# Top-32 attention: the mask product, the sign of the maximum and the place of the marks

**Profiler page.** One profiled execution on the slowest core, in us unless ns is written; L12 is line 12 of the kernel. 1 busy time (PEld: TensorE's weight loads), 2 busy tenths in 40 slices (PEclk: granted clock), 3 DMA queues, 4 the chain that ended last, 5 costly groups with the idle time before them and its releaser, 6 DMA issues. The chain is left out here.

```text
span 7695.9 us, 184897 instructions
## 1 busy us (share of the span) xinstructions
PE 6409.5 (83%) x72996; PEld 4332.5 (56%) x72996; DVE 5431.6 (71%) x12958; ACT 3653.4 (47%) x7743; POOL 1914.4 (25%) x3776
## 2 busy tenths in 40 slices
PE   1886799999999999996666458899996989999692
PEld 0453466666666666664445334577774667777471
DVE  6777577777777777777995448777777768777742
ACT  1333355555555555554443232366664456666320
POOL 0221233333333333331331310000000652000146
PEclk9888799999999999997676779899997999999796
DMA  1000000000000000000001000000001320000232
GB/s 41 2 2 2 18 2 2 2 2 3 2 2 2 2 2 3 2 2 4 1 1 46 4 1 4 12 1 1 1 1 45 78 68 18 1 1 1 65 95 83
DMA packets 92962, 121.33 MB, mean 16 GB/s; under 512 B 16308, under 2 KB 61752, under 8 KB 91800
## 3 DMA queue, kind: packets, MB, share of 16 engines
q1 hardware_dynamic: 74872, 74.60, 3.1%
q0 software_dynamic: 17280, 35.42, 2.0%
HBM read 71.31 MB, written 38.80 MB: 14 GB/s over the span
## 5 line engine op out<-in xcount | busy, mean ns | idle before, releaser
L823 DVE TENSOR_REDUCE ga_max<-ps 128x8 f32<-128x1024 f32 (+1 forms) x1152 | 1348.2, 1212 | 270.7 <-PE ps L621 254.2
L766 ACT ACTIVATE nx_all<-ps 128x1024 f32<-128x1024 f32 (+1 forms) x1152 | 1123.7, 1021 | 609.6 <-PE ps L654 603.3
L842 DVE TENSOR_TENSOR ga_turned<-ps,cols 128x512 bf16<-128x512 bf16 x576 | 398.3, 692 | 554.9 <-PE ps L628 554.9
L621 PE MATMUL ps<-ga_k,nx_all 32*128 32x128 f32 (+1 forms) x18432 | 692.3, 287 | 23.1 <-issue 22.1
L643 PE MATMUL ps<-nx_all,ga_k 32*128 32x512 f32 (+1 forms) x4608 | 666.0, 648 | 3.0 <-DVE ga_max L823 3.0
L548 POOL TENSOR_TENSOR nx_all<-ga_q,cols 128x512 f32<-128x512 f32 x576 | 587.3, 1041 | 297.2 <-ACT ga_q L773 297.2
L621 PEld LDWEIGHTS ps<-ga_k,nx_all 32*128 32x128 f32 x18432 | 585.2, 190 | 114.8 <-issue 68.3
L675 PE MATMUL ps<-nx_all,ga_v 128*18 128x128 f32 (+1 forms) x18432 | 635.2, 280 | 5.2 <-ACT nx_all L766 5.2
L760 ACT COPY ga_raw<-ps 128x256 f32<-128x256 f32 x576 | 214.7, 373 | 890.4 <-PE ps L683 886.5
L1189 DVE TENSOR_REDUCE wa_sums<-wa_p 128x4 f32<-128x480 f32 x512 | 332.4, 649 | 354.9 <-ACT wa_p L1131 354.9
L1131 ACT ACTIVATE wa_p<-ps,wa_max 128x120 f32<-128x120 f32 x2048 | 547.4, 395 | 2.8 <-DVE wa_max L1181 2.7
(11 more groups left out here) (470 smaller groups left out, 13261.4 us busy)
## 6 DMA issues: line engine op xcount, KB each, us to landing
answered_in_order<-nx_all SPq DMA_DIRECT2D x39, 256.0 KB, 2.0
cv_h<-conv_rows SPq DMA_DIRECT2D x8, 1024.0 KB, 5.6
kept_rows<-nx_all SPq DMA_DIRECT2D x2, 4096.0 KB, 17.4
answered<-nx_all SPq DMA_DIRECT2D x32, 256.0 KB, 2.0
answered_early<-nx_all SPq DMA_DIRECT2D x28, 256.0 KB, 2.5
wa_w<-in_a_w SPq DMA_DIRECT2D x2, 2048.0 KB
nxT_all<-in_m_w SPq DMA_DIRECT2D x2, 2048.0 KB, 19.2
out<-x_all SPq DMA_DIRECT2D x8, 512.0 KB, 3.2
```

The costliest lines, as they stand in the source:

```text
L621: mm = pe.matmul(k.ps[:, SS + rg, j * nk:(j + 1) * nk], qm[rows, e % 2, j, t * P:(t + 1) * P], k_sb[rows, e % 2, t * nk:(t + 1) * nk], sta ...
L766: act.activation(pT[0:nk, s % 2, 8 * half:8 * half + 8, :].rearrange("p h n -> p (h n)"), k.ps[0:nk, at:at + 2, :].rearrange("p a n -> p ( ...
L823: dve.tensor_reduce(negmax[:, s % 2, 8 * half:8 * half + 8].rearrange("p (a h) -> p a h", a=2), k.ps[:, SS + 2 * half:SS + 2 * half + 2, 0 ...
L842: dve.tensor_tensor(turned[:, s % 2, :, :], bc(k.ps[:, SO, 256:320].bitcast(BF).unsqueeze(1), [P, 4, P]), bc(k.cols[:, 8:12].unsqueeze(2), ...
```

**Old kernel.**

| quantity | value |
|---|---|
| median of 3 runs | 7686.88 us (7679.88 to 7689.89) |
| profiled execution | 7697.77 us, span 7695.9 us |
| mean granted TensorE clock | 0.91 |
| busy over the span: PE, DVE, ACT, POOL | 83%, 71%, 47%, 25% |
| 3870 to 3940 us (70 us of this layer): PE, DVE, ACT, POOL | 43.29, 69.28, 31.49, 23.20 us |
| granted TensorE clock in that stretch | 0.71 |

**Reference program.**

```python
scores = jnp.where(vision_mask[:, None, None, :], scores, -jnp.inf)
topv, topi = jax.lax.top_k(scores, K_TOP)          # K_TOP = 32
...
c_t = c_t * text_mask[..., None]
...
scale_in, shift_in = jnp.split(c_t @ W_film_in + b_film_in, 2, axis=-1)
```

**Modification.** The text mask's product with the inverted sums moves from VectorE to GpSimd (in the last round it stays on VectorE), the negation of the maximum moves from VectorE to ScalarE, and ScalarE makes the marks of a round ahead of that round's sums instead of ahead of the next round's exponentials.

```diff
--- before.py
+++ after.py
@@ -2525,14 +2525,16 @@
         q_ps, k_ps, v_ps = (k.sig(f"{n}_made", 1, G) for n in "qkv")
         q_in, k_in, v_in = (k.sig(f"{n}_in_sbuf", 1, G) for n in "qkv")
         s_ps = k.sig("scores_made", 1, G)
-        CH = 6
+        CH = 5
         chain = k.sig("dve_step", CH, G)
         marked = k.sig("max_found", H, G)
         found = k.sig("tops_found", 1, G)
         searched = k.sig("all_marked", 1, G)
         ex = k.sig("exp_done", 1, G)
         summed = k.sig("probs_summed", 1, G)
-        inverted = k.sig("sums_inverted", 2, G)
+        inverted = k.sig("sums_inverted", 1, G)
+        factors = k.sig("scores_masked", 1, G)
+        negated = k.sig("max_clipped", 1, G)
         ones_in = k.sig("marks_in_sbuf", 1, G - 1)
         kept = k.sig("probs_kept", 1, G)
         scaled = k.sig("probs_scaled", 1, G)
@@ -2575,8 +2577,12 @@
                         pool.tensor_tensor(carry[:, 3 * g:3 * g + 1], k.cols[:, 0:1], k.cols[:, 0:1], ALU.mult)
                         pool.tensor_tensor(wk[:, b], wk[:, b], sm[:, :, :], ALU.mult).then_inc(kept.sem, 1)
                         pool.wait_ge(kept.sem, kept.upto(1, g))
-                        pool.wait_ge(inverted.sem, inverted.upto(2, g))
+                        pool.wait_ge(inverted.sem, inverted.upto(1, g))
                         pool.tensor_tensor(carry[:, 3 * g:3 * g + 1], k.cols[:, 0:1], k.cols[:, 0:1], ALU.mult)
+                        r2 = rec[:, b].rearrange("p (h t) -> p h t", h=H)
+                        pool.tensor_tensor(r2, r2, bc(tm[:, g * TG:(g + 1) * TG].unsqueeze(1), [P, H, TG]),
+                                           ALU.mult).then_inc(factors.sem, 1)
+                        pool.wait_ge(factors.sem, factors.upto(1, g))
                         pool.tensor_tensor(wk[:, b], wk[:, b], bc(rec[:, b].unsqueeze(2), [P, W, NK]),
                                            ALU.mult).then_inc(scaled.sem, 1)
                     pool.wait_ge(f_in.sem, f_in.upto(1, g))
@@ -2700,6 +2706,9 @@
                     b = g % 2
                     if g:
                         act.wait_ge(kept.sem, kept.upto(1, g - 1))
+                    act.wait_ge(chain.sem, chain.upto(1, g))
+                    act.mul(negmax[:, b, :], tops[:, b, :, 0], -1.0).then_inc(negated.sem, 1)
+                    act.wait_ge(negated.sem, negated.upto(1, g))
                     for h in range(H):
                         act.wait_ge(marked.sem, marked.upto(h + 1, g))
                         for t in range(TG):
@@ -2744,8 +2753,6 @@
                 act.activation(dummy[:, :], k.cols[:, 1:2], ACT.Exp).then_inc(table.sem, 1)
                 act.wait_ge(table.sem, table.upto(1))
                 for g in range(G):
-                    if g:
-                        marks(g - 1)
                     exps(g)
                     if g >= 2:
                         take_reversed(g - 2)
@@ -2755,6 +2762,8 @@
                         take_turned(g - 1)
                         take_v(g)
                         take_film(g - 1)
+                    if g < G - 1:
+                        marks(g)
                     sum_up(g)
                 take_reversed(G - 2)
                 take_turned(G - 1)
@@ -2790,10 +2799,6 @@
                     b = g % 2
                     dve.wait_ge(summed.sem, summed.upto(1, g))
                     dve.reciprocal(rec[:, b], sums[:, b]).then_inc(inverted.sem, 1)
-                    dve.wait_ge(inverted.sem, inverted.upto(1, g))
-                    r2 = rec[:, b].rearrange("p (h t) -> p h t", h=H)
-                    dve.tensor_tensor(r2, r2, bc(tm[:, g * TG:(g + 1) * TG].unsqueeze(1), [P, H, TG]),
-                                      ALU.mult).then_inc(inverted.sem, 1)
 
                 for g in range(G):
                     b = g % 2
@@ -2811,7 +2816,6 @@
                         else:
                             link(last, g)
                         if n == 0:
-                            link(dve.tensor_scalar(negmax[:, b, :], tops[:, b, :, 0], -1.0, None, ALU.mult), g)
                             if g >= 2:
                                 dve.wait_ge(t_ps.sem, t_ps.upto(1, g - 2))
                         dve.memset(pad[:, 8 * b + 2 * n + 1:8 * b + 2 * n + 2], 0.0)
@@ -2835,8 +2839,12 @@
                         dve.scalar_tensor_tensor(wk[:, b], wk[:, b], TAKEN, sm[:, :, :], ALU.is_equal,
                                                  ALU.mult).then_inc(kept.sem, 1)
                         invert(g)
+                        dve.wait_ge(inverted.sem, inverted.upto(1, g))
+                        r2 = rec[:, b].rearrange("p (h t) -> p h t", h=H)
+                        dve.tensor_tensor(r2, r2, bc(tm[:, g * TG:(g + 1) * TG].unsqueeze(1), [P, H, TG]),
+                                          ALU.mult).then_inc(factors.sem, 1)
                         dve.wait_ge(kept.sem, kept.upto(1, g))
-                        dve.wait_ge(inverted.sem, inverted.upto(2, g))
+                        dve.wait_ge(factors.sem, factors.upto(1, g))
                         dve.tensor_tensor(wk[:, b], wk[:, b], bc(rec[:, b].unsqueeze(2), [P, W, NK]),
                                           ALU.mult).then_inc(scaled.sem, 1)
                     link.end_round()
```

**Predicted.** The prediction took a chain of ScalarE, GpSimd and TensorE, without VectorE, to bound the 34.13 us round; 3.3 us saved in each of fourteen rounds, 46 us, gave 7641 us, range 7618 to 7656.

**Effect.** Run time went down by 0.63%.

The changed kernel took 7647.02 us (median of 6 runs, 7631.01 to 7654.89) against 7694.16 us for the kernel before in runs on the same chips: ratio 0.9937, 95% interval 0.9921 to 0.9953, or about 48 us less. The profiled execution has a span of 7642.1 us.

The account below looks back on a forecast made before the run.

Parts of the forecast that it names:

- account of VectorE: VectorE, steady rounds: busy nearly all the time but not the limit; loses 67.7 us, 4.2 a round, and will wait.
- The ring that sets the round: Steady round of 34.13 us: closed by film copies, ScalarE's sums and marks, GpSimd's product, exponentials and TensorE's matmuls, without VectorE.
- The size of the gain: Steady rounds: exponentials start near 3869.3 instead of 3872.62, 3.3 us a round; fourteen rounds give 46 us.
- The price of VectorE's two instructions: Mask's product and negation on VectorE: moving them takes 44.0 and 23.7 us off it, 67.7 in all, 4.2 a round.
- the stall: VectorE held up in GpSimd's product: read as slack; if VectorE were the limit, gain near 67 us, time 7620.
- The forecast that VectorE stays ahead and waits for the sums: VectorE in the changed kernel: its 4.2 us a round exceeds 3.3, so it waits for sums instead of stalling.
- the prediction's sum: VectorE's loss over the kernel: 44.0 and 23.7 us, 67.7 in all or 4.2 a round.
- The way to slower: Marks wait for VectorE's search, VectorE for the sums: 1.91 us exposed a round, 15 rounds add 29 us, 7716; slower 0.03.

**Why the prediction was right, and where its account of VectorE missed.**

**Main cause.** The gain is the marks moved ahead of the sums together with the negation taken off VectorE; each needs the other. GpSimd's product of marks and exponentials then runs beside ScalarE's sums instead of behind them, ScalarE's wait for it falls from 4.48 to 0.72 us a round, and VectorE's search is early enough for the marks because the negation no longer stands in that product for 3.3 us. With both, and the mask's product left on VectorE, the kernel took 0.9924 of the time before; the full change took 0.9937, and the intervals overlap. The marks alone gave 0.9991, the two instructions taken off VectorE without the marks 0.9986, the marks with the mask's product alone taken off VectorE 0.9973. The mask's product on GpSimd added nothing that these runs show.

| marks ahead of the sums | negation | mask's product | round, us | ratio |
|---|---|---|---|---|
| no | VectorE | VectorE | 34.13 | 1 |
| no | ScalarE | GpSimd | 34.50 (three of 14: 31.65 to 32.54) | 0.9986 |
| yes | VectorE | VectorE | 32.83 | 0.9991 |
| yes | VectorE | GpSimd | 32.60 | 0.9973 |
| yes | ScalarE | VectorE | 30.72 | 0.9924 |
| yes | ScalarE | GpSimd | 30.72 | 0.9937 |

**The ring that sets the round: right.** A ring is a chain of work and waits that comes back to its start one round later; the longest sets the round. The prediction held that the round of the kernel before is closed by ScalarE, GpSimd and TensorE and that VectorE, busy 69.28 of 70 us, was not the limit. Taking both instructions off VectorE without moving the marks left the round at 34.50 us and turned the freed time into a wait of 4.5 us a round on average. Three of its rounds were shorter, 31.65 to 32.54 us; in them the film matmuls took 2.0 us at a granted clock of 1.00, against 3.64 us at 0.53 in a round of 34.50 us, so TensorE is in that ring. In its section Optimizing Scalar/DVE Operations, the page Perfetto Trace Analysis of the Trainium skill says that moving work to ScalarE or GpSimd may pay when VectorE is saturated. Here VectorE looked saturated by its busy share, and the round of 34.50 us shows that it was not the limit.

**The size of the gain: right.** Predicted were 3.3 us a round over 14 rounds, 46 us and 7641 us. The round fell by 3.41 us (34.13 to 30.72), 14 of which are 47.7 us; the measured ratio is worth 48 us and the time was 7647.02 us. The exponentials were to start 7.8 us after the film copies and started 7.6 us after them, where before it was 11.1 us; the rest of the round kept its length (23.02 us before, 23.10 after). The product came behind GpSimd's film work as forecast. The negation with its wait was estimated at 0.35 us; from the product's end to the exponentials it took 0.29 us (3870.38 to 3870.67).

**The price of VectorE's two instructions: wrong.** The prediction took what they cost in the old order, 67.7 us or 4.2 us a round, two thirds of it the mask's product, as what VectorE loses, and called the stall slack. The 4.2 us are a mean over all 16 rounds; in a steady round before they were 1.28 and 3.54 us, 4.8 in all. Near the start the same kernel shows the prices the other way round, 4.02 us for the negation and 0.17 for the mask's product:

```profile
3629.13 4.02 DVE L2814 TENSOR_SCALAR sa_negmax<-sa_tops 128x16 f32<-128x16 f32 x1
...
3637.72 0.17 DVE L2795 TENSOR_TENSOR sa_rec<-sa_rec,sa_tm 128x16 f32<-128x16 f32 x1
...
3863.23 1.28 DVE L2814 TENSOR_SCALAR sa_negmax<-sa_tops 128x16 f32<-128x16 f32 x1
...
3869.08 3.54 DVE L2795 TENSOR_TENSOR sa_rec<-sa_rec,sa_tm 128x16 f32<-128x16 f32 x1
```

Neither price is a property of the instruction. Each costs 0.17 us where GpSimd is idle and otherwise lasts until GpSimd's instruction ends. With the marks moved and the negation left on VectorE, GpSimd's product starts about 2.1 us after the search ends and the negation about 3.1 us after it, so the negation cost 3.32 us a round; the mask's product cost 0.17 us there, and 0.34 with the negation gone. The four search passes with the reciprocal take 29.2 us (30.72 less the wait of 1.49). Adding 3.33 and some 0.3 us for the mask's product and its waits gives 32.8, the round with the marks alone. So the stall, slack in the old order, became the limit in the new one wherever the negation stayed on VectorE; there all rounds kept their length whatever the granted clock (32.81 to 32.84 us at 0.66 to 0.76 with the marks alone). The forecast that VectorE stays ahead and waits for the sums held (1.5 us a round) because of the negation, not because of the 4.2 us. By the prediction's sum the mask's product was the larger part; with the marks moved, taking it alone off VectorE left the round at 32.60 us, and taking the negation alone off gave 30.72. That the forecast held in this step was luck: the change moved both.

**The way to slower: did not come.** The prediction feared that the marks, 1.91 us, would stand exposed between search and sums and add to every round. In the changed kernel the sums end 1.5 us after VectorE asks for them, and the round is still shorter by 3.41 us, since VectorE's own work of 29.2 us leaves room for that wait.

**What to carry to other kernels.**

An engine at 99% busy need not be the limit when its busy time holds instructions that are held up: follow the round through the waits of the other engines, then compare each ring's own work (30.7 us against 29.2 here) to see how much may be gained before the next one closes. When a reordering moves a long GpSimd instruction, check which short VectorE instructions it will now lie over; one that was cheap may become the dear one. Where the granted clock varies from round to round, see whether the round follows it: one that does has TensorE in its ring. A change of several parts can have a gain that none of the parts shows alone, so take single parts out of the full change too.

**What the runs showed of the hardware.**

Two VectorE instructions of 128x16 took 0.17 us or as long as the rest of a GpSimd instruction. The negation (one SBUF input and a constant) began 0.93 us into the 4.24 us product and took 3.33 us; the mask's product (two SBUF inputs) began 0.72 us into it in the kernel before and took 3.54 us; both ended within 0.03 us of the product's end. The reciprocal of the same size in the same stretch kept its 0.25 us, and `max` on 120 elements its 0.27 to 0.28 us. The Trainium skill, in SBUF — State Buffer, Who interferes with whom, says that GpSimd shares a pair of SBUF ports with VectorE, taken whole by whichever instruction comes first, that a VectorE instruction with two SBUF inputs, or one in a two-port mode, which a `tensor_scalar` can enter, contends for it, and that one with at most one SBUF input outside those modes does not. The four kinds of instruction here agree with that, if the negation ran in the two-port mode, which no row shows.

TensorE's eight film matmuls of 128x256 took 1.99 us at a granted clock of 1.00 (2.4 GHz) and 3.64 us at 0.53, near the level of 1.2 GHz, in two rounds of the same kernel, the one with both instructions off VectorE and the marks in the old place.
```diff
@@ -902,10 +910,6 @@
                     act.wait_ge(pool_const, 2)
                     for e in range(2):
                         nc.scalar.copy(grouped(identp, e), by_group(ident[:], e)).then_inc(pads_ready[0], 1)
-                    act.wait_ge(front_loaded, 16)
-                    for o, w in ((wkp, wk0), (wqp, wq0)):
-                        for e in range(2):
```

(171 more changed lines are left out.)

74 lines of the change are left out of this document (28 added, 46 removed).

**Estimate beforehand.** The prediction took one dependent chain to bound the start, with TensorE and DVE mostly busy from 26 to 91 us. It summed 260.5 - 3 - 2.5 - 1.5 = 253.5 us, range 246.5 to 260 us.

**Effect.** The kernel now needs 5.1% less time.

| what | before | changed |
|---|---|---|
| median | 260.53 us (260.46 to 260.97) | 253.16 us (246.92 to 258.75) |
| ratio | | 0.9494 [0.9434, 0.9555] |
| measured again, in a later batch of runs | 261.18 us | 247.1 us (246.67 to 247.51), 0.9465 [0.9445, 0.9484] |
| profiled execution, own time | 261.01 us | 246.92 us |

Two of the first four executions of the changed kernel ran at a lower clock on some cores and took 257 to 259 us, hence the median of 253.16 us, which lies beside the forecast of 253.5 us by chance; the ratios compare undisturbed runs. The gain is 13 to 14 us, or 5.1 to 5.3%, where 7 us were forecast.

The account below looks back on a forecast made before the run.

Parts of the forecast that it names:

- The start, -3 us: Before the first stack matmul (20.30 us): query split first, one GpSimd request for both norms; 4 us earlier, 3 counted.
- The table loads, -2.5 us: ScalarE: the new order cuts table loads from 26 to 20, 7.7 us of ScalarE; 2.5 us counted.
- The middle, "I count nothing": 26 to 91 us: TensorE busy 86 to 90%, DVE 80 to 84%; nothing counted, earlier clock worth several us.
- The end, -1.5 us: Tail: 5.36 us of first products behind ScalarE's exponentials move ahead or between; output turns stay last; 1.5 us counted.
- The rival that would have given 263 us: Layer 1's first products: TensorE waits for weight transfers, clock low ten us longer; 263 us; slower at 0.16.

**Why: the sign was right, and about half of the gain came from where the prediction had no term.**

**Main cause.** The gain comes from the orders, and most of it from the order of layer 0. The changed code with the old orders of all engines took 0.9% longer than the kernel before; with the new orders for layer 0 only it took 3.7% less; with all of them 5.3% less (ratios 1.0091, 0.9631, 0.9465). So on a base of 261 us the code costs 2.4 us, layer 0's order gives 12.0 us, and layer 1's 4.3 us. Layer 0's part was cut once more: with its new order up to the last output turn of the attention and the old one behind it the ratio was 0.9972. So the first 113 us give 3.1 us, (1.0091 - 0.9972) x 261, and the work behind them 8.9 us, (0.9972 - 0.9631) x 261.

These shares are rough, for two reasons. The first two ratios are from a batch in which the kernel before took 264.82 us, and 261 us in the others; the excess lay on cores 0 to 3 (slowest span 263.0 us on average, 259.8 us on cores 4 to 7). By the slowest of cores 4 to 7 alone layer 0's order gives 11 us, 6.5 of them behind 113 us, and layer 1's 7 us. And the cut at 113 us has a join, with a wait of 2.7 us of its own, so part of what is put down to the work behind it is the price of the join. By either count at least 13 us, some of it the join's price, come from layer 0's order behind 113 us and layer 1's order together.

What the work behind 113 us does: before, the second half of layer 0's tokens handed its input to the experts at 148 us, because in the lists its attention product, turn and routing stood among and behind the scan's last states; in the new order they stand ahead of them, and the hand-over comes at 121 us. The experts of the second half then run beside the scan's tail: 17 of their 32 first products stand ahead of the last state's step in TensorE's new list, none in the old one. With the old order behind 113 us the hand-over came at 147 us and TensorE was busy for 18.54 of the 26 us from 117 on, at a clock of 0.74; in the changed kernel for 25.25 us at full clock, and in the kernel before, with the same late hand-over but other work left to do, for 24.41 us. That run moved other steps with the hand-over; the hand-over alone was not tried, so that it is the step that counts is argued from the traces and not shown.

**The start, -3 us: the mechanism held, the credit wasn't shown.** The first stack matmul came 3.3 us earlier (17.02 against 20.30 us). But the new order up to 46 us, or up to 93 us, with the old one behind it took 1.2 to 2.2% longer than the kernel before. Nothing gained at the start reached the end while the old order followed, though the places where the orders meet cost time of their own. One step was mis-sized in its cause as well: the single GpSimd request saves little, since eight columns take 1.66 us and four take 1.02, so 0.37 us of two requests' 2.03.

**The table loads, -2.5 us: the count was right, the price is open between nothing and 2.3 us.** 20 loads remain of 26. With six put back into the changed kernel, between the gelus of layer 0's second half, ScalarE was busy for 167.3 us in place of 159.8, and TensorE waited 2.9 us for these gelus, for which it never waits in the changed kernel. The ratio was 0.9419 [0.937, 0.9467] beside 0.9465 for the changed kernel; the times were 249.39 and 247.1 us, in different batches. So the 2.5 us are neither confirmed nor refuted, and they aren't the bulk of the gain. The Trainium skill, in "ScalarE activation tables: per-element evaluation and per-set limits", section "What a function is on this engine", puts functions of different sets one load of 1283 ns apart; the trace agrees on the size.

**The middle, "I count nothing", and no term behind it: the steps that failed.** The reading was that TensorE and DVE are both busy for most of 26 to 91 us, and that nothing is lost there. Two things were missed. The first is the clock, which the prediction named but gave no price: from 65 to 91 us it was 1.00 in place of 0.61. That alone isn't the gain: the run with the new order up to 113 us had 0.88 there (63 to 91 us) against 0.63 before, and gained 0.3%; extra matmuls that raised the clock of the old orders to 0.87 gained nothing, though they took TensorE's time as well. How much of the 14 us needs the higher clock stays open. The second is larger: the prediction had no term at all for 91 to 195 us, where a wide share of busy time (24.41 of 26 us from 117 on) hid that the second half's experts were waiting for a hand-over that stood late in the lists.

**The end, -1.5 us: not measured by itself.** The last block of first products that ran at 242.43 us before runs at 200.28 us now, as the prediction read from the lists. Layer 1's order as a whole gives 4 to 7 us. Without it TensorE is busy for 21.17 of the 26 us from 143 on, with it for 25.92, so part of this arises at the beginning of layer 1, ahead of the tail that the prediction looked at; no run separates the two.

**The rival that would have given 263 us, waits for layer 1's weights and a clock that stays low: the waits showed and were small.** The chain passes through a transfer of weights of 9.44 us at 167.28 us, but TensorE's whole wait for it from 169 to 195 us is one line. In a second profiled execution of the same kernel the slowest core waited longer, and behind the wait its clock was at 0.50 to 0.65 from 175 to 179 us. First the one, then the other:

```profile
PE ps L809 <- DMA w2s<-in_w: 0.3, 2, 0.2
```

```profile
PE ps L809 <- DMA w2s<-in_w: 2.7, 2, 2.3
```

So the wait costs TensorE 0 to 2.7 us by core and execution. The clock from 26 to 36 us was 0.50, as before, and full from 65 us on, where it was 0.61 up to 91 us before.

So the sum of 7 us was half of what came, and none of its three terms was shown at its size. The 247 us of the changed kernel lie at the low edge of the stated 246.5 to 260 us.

### [Task prompt]
Only a number is needed here: the count of lines above that hold the string "request".

### [Exercise result]
2